* _EXERCISE PROMPT_
Identify every line in the records below that contains the word "slower", and reproduce each one.

BEGIN RECORDS PROVIDED

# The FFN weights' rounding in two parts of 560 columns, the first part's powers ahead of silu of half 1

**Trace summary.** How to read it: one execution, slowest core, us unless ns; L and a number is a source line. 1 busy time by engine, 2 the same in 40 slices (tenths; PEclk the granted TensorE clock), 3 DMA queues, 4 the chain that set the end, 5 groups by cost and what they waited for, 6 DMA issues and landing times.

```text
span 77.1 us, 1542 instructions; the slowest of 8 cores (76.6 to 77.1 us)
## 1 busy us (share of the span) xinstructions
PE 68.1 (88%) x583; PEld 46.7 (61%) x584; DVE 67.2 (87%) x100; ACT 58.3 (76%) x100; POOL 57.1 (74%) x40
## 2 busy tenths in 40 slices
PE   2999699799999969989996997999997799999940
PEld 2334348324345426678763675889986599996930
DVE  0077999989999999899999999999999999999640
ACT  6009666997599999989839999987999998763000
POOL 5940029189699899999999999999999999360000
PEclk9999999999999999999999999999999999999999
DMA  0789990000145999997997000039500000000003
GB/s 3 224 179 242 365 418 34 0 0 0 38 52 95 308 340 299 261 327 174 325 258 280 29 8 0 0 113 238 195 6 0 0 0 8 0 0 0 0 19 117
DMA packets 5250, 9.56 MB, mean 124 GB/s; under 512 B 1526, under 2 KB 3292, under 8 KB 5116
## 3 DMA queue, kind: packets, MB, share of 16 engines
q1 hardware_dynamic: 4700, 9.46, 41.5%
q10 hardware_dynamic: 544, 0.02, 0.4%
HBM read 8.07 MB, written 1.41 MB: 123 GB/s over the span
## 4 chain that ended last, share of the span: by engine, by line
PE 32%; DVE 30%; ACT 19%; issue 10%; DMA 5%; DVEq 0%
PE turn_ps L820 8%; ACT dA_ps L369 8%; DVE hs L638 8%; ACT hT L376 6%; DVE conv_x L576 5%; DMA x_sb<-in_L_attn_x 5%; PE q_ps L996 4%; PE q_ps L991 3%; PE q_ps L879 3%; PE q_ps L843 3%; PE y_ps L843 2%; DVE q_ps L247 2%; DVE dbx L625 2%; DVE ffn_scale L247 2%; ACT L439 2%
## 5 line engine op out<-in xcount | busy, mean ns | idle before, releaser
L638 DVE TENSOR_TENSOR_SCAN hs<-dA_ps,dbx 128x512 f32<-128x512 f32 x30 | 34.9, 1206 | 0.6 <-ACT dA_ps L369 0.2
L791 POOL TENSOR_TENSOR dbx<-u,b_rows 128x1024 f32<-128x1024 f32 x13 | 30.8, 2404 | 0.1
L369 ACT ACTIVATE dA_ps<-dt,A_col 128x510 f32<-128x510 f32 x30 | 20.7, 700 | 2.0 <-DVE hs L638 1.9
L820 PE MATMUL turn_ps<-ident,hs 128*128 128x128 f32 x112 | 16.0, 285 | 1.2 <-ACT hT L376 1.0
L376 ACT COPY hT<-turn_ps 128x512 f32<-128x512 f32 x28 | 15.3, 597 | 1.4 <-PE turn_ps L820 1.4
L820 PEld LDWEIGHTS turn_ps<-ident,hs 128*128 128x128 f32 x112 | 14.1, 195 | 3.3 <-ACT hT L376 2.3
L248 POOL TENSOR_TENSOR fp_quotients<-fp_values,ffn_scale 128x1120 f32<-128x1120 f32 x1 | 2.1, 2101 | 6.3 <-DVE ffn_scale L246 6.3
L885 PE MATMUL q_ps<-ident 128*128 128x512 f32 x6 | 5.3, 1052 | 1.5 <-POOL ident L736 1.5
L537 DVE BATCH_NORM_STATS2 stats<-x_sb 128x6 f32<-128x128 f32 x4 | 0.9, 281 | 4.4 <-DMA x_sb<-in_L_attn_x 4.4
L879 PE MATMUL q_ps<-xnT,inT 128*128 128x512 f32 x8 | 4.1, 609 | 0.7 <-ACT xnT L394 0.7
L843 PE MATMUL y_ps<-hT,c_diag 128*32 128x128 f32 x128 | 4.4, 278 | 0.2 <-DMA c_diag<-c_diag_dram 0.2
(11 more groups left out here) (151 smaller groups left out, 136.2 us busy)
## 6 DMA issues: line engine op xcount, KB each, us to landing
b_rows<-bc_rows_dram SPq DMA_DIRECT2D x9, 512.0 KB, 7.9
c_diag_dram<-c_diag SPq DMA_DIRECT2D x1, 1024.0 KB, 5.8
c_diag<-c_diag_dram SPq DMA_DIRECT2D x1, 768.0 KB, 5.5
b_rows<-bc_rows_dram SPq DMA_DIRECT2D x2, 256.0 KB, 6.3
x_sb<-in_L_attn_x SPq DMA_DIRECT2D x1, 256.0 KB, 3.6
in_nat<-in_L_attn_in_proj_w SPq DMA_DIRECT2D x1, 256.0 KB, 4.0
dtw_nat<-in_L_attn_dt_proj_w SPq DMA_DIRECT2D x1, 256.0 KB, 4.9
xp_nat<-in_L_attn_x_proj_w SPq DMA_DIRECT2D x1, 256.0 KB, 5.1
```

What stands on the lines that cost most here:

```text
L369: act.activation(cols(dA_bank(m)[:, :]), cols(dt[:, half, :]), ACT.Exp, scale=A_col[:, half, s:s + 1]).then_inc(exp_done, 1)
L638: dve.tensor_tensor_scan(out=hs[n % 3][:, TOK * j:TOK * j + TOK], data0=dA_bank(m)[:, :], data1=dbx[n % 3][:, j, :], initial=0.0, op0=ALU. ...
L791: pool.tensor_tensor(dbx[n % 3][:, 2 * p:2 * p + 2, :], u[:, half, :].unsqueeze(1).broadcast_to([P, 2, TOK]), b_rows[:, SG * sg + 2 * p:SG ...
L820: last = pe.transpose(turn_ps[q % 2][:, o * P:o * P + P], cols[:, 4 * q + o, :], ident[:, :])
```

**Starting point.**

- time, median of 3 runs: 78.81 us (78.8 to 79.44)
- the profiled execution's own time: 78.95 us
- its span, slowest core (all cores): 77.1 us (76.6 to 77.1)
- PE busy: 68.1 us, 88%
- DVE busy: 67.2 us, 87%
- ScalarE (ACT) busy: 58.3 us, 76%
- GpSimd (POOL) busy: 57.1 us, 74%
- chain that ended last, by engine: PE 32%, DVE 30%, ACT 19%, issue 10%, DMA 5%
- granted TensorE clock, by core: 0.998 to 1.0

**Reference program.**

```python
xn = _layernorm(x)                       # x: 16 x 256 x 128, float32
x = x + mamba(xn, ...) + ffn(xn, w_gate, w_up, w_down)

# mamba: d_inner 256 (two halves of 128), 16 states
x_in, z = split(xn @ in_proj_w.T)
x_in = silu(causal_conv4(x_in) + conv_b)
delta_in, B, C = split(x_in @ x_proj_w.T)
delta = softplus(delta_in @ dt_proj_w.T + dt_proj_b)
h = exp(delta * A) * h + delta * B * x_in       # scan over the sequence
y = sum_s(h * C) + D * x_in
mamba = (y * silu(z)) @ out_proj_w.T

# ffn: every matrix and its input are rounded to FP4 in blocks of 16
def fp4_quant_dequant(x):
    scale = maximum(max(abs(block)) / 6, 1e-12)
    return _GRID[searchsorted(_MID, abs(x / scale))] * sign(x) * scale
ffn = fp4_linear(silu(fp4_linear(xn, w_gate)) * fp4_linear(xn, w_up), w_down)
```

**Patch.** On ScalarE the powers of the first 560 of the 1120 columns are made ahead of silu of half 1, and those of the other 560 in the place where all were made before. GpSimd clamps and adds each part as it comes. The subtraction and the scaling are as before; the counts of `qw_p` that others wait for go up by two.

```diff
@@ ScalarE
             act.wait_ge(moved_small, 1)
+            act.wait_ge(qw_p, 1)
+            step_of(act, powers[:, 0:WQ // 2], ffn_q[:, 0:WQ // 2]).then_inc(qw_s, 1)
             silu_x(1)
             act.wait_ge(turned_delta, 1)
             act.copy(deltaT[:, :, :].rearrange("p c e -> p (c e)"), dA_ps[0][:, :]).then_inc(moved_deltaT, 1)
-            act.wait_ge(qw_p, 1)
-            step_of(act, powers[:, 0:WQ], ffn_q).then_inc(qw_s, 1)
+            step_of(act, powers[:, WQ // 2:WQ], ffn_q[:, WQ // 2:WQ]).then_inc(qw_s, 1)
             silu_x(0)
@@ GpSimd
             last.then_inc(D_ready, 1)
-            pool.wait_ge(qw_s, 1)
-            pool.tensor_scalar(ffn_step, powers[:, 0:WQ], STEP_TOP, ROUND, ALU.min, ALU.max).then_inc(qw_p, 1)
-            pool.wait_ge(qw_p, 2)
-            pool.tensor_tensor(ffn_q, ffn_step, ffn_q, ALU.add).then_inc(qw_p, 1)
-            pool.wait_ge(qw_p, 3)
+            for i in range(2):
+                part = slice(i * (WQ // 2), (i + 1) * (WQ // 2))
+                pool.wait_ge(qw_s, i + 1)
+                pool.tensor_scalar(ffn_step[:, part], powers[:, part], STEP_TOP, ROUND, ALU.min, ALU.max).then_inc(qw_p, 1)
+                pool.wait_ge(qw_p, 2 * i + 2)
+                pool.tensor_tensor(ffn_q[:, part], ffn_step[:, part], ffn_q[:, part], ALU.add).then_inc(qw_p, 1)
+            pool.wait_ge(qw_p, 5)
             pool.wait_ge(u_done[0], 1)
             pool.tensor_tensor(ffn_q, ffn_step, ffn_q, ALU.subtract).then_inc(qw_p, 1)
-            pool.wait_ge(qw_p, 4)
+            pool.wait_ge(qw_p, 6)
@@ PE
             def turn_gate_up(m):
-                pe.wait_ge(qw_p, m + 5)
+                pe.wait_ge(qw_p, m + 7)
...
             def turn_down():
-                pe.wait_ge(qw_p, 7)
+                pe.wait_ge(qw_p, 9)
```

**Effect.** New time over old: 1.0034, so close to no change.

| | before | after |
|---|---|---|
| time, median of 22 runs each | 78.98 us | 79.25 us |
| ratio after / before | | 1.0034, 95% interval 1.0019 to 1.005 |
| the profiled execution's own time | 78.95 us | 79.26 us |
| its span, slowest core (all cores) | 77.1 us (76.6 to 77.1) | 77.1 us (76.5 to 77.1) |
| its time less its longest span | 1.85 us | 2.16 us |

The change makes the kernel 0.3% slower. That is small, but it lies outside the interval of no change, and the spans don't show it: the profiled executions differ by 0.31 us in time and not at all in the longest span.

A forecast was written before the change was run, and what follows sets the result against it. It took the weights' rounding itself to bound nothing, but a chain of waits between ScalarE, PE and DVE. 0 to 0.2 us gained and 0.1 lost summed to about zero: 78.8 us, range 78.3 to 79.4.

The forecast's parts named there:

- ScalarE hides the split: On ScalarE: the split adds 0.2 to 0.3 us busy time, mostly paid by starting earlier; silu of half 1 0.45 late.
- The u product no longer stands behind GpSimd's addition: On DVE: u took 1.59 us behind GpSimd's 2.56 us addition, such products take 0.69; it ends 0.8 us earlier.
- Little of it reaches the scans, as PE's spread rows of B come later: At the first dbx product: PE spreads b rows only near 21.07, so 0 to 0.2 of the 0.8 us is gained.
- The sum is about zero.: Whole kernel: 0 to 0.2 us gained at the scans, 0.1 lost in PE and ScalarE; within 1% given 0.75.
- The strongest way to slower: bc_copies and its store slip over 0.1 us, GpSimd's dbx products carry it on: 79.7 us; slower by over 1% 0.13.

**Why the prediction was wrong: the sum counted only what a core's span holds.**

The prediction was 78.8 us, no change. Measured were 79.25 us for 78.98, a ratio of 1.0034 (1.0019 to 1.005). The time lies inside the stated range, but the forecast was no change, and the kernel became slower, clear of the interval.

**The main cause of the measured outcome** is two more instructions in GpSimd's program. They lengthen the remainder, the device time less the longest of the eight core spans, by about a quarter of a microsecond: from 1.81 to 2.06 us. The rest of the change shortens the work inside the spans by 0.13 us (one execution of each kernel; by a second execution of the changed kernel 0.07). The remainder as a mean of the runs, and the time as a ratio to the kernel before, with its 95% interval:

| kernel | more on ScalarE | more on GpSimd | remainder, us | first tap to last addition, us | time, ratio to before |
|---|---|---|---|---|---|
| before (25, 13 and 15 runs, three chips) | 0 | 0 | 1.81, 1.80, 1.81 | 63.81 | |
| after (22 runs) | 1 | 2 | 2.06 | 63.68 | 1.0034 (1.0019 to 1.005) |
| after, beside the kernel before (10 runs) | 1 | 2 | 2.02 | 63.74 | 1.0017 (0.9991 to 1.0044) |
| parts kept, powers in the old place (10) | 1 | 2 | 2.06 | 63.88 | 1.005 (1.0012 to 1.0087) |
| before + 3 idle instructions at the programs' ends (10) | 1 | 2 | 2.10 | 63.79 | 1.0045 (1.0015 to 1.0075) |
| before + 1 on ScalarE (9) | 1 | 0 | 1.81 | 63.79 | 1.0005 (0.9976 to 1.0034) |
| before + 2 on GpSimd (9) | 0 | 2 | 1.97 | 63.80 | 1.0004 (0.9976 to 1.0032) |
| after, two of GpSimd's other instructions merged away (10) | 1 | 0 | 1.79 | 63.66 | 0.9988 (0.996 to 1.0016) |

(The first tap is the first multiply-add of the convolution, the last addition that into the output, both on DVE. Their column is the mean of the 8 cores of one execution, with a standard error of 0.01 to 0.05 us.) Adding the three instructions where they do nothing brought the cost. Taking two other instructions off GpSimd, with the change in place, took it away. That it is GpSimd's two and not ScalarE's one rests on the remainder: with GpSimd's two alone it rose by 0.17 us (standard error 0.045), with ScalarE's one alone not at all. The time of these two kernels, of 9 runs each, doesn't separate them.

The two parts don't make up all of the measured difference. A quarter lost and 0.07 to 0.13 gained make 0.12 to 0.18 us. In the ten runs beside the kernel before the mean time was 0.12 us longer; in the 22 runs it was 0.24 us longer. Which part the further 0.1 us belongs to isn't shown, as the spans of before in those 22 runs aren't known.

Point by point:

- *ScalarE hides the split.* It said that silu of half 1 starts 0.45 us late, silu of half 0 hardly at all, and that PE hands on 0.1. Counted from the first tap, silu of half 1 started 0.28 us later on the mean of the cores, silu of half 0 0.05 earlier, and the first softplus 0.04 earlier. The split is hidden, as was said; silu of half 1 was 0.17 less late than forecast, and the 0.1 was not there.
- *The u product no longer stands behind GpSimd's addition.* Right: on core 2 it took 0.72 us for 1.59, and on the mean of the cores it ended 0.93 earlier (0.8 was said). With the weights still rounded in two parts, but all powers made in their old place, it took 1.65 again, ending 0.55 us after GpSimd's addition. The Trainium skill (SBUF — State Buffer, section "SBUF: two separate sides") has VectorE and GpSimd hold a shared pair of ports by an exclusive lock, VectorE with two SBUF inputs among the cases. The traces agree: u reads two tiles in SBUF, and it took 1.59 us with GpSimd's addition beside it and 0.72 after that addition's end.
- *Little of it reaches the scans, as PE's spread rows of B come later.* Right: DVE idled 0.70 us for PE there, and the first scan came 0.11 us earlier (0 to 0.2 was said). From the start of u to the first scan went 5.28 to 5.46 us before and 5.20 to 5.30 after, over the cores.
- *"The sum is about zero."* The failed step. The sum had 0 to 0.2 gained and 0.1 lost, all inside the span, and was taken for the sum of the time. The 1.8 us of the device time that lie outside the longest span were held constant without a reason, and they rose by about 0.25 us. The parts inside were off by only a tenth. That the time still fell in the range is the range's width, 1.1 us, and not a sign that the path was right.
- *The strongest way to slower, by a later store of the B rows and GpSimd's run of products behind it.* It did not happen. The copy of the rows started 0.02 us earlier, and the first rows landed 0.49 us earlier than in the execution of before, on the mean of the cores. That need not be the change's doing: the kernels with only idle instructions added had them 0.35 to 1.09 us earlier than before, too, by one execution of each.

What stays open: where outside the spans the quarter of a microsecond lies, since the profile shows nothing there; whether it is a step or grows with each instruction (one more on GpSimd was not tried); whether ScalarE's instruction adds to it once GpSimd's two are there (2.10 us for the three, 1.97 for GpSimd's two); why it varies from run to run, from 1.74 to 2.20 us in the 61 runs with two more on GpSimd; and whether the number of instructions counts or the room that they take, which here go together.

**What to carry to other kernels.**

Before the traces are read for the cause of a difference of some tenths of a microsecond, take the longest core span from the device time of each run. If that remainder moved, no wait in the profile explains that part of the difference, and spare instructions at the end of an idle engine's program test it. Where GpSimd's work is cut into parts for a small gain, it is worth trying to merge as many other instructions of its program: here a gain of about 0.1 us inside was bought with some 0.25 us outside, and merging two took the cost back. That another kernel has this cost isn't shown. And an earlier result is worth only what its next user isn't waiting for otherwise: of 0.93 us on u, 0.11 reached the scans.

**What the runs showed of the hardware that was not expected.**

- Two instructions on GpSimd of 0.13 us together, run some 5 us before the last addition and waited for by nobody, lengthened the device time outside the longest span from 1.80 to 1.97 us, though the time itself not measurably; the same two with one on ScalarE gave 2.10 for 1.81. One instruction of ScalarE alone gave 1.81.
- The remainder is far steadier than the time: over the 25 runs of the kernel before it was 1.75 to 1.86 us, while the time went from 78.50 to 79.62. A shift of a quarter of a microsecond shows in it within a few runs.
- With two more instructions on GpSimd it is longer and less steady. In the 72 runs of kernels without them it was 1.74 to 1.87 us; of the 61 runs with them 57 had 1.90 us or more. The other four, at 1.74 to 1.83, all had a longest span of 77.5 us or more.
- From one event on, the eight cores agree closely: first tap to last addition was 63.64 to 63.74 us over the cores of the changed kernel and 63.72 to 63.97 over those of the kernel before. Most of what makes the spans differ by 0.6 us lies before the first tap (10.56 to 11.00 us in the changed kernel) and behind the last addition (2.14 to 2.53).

END RECORDS PROVIDED

* _SOLUTION TO THIS PROBLEM_
The change makes the kernel 0.3% slower. That is small, but it lies outside the interval of no change, and the spans don't show it: the profiled executions differ by 0.31 us in time and not at all in the longest span.
- The strongest way to slower: bc_copies and its store slip over 0.1 us, GpSimd's dbx products carry it on: 79.7 us; slower by over 1% 0.13.
The prediction was 78.8 us, no change. Measured were 79.25 us for 78.98, a ratio of 1.0034 (1.0019 to 1.005). The time lies inside the stated range, but the forecast was no change, and the kernel became slower, clear of the interval.
- *The strongest way to slower, by a later store of the B rows and GpSimd's run of products behind it.* It did not happen. The copy of the rows started 0.02 us earlier, and the first rows landed 0.49 us earlier than in the execution of before, on the mean of the cores. That need not be the change's doing: the kernels with only idle instructions added had them 0.35 to 1.09 us earlier than before, too, by one execution of each.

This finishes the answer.